A tire patch/plug is (and always has been) the best way to repair a tire, but it costs more because of the additional time and materials necessary to do this type of tire repair. Here are some of the reasons you might want to pay more for this repair:
1. You have expensive tires with lots of tread left, and you want a quality repair to protect your investment.
2. You’re willing to pay more increased reliability.
3. A family member drives the car, and while you might go with the cheaper option on your own car, you want the very best for them.
4. Your tire has an injury that can not be repaired with a plug.
If none of these statements describes your situation, click here
and allow me to lure you to the dark side. On the other hand, if they struck a chord, read on.
The first step in any tire repair is to find the injury. This one was easy enough, we just followed the hissing sound to the bit of metal sticking out of the tire. We didn’t even need the dunk tank.
To install a plug patch, the tire must be removed from the rim. Before that, the wheel weights must be removed to prevent damage to the tire as it is being removed from the rim.
Here Leon is “breaking the bead” which basically means getting the tire unstuck from the rim so it can be removed.
Then the wheel is moved onto the turntable and the tire is removed from the rim.
Here’s an inside view of the damage. Looks like it was a large staple that got stuck in this tire so there are 2 holes in it. A plug patch has only one “plug” portion. This raises the question of whether it would be better to install a separate plug in one hole, and use the patch plug to fill the other, or to just fill one of the two holes with the patch plug. I think that because the holes are so close together, the latter would be the better option.
We’ve marked the injury with chalk, removed the staple, and now we’re buffing the area.
The buffing removes the slick surface and exposes a “raw” surface the patch will stick to. We also use a solvent to remove the mold release agent the tire was coated with during manufacture and prep the rubber for the tire cement.
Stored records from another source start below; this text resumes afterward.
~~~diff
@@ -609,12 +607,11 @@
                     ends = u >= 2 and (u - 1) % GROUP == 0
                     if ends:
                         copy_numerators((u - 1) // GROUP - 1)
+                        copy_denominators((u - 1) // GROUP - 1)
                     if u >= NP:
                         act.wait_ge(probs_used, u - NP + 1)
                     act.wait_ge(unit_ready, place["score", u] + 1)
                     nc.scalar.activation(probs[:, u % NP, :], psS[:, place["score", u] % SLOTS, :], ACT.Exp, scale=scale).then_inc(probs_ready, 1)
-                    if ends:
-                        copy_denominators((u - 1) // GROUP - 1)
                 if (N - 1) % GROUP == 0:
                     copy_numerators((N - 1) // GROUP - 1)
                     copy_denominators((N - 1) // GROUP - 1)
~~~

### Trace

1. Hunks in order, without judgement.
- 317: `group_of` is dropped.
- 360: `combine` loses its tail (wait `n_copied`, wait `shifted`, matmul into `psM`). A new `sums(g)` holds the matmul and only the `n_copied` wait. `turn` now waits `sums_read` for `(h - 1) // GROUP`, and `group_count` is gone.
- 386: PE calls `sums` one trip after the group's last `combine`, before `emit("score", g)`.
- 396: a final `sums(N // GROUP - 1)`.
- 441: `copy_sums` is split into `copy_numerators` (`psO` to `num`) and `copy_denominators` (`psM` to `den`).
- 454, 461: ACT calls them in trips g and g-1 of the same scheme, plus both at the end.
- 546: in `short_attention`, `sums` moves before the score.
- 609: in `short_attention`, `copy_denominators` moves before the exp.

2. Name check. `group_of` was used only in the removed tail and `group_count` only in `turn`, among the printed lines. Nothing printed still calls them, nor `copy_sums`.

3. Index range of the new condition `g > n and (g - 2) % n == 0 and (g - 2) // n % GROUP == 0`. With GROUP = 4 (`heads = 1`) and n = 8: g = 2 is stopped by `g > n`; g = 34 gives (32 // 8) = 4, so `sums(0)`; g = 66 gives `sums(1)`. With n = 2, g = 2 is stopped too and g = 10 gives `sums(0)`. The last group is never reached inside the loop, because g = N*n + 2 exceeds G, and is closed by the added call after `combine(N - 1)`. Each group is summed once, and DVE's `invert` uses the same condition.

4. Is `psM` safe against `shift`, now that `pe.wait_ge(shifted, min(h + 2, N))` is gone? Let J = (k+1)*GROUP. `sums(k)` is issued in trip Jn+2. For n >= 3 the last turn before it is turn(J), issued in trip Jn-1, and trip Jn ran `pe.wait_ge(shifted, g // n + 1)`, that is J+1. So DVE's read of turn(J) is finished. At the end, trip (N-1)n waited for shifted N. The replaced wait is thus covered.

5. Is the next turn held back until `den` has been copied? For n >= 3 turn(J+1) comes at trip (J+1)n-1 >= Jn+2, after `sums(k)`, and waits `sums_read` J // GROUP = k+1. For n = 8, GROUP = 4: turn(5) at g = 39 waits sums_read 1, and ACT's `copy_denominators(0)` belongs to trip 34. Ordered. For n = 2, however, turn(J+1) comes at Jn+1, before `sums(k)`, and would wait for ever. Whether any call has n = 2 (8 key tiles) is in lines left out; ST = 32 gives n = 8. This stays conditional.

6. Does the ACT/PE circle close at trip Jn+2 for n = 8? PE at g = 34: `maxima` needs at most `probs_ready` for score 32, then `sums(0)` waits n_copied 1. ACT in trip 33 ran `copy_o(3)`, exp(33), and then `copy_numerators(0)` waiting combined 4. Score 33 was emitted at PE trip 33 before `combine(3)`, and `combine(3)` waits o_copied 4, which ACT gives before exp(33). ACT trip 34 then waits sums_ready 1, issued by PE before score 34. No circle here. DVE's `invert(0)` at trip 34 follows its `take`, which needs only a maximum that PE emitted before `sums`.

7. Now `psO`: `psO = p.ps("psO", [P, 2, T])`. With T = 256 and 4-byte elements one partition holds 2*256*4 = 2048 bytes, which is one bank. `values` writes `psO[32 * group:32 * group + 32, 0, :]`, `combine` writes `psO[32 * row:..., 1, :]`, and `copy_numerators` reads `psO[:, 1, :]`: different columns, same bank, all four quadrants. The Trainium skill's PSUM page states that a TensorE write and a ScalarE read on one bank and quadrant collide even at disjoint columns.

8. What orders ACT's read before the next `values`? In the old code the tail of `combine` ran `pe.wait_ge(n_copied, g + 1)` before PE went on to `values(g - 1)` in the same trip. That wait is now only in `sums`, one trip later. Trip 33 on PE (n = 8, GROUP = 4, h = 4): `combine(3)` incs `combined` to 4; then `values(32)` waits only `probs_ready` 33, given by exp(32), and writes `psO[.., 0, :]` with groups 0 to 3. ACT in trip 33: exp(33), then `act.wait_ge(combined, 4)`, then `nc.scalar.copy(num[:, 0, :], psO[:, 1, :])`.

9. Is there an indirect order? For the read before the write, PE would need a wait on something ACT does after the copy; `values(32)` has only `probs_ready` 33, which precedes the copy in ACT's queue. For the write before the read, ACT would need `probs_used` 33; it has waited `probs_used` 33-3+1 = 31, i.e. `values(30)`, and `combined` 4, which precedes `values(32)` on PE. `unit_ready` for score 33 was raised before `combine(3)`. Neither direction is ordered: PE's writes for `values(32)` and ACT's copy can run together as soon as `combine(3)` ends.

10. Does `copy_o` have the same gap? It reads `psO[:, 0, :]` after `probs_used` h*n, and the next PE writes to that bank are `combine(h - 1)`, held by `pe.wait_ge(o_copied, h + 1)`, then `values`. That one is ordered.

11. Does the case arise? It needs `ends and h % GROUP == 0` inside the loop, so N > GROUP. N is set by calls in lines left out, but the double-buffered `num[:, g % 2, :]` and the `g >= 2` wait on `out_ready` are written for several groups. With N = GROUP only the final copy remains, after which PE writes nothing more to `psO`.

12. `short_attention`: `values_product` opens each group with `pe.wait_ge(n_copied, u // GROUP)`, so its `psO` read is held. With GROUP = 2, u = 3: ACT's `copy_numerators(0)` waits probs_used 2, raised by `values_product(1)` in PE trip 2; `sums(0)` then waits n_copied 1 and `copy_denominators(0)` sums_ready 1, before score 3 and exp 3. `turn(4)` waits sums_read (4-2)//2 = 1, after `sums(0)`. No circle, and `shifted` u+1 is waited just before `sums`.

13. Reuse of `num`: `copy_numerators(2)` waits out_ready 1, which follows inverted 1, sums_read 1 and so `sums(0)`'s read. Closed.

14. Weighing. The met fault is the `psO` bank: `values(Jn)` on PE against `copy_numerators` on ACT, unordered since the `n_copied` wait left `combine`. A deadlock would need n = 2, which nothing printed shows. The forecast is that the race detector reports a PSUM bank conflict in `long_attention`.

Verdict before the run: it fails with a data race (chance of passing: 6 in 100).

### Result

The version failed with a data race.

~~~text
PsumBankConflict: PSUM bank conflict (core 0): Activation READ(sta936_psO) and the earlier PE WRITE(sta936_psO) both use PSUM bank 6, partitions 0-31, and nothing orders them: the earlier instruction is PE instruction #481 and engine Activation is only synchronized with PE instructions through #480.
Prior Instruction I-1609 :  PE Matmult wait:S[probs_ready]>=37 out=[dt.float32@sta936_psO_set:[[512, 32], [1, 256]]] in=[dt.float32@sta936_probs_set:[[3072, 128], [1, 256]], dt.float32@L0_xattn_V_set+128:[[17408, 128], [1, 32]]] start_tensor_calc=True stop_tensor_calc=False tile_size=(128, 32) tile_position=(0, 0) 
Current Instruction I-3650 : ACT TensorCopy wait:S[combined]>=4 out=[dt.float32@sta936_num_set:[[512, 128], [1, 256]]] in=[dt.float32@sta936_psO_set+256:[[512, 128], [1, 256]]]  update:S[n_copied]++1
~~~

Next we gently guide a pick through the injury to find the angle and make sure the plug patch will fit through. If it won’t, we’ll need to use a carbide burr to enlarge the hole a little. There are different size plug patches for different size injuries.
Tire patch cement is a applied and allowed to dry for 5 minutes or so. Then the plug patch is pushed into place. The plug portion of the plug patch is encased in a disposable metal sleeve to guide it through the tire.
Once through the tire, the metal sleeve is removed, leaving the rubber tire plug in place. The rubber plug is then cut so it is flush with the tire.
The patch is then smushed into the tire using a tool called a tire stitcher.
Then the whole patch is covered with another coat of tire cement.
Then the tire is installed on the rim, re-balanced, and rechecked for leaks. Even when working at a good pace, it takes about a half hour to complete the whole process. Plus the cost of the patch, wheel weights, and a valve stem.